All of this preamble led me to the (perhaps obvious) connection between test-driven development and the kinds of formative and summative evaluations we are doing. Test-driven development argues for creating tests that exercise the code you are writing at the same time as that code is created, and for testing as you go. In combination with other agile programming techniques, this can lead to more robust and bug-free components, and to a plethora of other advantages.

How does this relate to HCI and experimental design?

For one thing, when the artifact under test consists of a significant software component, you wind up doing a lot of logging. This includes logging of system functions to help characterize system performance and to help with debugging things when they fail, and also to collect a useful record of users’ activities when using the system.

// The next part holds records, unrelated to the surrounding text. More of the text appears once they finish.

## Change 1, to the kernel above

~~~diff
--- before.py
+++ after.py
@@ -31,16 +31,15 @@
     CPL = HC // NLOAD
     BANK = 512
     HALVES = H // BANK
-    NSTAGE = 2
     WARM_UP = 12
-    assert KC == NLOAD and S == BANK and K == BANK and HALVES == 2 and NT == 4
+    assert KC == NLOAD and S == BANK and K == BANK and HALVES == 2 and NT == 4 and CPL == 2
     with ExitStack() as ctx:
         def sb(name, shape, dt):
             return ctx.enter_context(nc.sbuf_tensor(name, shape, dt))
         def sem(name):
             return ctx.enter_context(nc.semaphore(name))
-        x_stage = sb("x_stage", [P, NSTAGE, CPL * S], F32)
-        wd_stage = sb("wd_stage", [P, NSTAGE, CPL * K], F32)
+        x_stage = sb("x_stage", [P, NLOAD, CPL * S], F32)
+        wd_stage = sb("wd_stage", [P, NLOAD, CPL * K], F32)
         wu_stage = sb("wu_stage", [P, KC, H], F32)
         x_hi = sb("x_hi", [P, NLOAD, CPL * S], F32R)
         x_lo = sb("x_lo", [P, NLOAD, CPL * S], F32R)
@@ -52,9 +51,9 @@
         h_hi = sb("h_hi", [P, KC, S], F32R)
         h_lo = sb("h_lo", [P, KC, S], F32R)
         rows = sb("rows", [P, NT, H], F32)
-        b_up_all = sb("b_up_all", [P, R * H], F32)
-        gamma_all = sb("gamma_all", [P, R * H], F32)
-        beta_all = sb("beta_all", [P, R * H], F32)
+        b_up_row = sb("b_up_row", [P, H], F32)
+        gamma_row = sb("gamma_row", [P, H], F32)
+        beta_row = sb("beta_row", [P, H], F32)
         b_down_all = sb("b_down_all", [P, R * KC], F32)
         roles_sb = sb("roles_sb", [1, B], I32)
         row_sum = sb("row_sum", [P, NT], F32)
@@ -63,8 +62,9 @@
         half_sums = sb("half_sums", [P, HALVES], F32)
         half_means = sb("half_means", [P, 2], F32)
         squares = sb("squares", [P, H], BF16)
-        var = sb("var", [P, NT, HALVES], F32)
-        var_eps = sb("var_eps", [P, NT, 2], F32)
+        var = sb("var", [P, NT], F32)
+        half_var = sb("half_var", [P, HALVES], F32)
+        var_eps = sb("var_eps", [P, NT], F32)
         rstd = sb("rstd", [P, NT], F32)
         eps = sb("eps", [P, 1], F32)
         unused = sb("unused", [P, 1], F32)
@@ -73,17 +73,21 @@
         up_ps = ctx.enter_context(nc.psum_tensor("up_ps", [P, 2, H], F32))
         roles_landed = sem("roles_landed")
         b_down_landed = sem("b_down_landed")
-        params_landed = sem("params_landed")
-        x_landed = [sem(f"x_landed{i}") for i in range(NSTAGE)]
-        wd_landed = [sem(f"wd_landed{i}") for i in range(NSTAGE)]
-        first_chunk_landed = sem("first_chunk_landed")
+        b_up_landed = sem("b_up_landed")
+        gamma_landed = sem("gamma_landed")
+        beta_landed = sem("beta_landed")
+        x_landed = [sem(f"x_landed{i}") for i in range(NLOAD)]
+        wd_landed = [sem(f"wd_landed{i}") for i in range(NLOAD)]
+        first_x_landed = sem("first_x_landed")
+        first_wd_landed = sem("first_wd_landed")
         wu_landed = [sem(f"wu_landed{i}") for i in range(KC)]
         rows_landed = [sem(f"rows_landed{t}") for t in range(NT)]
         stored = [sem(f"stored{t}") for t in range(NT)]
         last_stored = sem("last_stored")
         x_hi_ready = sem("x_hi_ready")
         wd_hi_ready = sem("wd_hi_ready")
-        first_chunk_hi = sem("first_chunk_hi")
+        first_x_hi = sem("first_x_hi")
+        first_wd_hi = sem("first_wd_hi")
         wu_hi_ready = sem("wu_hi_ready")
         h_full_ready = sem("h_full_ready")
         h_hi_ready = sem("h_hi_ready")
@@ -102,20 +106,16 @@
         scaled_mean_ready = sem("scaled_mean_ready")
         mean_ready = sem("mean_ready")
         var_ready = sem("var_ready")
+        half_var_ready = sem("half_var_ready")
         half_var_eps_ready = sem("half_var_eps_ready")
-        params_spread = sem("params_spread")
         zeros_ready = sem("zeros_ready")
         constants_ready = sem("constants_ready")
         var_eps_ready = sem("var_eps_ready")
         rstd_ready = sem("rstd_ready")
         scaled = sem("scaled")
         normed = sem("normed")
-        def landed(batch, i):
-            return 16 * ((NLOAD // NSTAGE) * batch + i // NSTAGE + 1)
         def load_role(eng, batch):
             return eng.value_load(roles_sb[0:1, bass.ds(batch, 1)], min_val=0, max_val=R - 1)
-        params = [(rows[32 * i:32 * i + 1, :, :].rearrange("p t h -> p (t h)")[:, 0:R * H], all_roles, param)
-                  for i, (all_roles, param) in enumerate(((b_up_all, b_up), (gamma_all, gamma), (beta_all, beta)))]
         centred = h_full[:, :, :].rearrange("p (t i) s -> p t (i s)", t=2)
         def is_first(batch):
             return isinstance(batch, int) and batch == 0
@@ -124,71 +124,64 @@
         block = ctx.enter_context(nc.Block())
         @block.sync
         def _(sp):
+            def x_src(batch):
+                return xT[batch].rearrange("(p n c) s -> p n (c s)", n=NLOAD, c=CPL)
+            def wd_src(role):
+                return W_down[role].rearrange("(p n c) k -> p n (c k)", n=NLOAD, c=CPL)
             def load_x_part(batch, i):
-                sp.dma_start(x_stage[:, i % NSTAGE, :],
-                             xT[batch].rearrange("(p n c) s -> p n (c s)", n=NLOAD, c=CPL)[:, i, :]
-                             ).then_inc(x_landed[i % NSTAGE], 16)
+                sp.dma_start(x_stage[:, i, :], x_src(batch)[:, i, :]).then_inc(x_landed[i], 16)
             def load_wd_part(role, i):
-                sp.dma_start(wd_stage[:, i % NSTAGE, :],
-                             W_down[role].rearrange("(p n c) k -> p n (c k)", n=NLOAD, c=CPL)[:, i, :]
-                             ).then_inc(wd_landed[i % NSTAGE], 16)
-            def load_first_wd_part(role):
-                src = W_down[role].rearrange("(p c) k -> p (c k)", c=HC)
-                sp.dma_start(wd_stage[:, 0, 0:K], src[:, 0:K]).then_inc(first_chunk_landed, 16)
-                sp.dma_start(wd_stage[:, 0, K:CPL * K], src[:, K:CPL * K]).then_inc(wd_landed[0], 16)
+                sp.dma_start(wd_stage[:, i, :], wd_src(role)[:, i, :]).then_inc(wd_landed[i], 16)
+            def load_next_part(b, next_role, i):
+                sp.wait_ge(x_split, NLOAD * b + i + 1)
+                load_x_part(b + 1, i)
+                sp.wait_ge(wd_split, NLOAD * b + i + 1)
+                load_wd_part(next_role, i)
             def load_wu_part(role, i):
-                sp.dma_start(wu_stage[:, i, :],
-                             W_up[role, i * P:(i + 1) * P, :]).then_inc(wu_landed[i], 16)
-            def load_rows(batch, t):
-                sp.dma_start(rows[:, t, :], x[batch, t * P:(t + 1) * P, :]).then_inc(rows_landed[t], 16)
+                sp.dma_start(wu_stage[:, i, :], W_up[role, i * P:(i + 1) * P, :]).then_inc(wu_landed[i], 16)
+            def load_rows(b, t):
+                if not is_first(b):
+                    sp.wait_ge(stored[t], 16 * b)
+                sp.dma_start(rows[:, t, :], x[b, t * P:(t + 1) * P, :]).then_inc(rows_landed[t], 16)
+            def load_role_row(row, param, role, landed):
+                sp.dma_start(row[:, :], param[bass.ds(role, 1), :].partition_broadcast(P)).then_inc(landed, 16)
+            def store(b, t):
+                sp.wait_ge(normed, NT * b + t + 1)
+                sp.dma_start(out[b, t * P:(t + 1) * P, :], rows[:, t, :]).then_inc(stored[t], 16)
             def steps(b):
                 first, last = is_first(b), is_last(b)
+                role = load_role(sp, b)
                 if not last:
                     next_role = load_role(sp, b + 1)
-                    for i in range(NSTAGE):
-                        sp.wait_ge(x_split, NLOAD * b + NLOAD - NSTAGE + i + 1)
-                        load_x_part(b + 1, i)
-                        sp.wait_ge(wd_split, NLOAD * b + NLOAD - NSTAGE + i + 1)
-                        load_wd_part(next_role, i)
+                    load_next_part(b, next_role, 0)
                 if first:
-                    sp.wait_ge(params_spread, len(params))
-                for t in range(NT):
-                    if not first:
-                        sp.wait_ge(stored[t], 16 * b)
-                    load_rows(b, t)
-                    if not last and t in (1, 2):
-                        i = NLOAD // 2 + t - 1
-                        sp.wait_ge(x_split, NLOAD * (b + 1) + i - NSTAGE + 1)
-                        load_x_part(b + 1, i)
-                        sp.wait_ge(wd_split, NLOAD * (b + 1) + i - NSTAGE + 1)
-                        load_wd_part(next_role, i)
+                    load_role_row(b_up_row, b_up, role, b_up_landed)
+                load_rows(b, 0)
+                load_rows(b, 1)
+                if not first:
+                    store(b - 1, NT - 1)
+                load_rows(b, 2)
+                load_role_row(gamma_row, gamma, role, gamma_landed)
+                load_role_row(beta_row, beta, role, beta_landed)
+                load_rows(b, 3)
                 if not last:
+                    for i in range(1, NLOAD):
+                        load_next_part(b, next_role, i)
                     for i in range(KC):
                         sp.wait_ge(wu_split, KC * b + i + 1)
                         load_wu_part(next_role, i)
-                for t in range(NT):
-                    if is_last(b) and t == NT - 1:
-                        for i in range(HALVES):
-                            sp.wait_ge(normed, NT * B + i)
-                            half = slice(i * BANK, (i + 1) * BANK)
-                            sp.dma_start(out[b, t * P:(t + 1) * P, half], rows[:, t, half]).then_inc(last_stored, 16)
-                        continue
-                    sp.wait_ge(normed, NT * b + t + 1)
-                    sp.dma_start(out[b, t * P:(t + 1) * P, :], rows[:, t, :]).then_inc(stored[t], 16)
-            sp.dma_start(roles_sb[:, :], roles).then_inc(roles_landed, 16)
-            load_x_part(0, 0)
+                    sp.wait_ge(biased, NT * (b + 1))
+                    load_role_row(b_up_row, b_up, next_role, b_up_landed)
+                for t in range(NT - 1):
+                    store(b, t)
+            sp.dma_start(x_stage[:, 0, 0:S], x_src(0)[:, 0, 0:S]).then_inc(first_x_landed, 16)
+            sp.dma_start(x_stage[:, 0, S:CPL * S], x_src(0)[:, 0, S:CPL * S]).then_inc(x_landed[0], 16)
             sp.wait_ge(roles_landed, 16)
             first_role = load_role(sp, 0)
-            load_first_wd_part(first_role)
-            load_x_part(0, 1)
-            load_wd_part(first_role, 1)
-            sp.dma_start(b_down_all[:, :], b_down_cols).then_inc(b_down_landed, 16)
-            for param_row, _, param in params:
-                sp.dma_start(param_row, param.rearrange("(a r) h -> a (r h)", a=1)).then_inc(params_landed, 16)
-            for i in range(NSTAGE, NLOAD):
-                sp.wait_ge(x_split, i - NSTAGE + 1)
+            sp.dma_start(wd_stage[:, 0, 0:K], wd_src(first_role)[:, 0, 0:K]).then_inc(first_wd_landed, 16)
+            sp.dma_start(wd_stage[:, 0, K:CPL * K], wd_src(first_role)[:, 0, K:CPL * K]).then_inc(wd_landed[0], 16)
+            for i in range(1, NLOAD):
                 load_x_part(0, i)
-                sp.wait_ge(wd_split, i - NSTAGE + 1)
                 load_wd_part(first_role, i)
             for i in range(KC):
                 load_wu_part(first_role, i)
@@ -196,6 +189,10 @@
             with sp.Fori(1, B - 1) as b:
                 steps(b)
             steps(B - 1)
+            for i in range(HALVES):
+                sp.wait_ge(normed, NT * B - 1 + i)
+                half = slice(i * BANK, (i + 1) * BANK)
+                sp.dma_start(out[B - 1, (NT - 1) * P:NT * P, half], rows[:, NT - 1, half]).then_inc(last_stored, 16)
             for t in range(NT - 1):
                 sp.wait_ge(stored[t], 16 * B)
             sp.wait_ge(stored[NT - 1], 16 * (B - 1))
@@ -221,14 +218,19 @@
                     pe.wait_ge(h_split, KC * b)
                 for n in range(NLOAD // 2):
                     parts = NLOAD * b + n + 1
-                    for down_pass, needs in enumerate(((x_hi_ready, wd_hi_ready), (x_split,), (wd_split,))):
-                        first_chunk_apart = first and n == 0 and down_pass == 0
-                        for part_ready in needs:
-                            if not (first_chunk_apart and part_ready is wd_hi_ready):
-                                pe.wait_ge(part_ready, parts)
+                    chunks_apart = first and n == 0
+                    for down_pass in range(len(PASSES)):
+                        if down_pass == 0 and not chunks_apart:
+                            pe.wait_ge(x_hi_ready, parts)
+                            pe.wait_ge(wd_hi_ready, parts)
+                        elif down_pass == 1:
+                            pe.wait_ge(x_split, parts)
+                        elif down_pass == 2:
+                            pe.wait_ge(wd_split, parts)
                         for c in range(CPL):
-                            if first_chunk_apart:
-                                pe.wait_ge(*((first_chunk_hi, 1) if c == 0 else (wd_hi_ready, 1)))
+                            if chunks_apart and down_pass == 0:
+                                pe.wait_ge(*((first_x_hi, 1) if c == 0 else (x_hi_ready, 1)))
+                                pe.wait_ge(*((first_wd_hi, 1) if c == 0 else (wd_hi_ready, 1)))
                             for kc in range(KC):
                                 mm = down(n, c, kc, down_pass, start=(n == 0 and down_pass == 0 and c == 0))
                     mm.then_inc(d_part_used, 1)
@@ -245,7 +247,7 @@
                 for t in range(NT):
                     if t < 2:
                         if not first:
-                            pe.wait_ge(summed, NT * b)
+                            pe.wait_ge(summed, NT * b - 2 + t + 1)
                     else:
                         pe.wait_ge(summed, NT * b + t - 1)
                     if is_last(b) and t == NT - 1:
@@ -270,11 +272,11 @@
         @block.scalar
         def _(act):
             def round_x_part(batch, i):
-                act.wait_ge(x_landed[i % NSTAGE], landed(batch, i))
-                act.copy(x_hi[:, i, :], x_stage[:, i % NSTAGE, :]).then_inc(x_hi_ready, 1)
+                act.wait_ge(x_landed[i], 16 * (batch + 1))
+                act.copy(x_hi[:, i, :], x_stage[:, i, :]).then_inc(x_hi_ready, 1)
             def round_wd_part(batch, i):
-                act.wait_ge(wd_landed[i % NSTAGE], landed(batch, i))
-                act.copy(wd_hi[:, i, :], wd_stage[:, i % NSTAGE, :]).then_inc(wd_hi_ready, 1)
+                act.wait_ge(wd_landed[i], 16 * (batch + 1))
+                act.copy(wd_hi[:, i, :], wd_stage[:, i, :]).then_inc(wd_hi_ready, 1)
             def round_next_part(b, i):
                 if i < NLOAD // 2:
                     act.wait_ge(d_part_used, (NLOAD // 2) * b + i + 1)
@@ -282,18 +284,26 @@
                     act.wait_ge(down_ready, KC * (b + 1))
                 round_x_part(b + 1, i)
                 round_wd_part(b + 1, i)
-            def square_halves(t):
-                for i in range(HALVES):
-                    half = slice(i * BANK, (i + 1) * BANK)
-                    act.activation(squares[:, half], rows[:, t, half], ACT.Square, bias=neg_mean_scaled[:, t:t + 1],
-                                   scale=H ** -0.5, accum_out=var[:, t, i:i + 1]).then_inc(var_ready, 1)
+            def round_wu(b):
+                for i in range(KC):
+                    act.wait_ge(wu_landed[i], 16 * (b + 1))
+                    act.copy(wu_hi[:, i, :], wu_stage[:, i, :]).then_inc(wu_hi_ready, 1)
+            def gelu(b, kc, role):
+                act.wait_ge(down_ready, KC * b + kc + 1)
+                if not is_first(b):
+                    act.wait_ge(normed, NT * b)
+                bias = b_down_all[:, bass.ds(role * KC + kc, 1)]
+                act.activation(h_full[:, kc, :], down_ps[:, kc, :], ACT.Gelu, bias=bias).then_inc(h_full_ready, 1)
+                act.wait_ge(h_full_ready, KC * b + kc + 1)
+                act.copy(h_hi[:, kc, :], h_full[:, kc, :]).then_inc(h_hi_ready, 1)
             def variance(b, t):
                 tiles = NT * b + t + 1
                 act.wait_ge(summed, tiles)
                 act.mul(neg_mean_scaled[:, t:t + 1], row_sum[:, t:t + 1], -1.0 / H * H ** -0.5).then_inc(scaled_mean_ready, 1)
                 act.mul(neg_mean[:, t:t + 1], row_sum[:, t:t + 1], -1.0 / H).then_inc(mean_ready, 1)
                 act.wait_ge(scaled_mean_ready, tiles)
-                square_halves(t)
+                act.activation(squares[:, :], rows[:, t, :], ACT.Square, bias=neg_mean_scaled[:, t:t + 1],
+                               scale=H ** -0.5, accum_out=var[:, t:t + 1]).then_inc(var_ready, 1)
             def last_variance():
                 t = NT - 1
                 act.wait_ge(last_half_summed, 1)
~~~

Logging and experimental design go hand-in-hand: You need to know what to log (and often in what format) to make your hypotheses-testing analyses possible. Pilot testing helps to some extent, but by the time you’re running pilot tests, a lot of decisions are hard to reverse. It is probably better to do unit-testing on your logging and user data analysis tools before the entire system is built to have a better handle on the kinds of analyses you want to run. Do this early en0ugh, and y0u might get a chance to iterate on your experimental design as well (if you’re running controlled experiments).

Having collected a bunch of observational and interview data, we are now looking at log analysis to quantify some of the effects we saw, and may need to write some additional log parsing and analytic tools to get at the data in the right way. The upshot is that in a perfect world, we’d have had enough time to do a real pilot study with different subjects, to refine our methodology, to build a set of analytic tools, and only then to run the real experiment. As it is, we are quite happy with having collected data in the month of August!

Some day I’ll blog about my experience with test-driven development.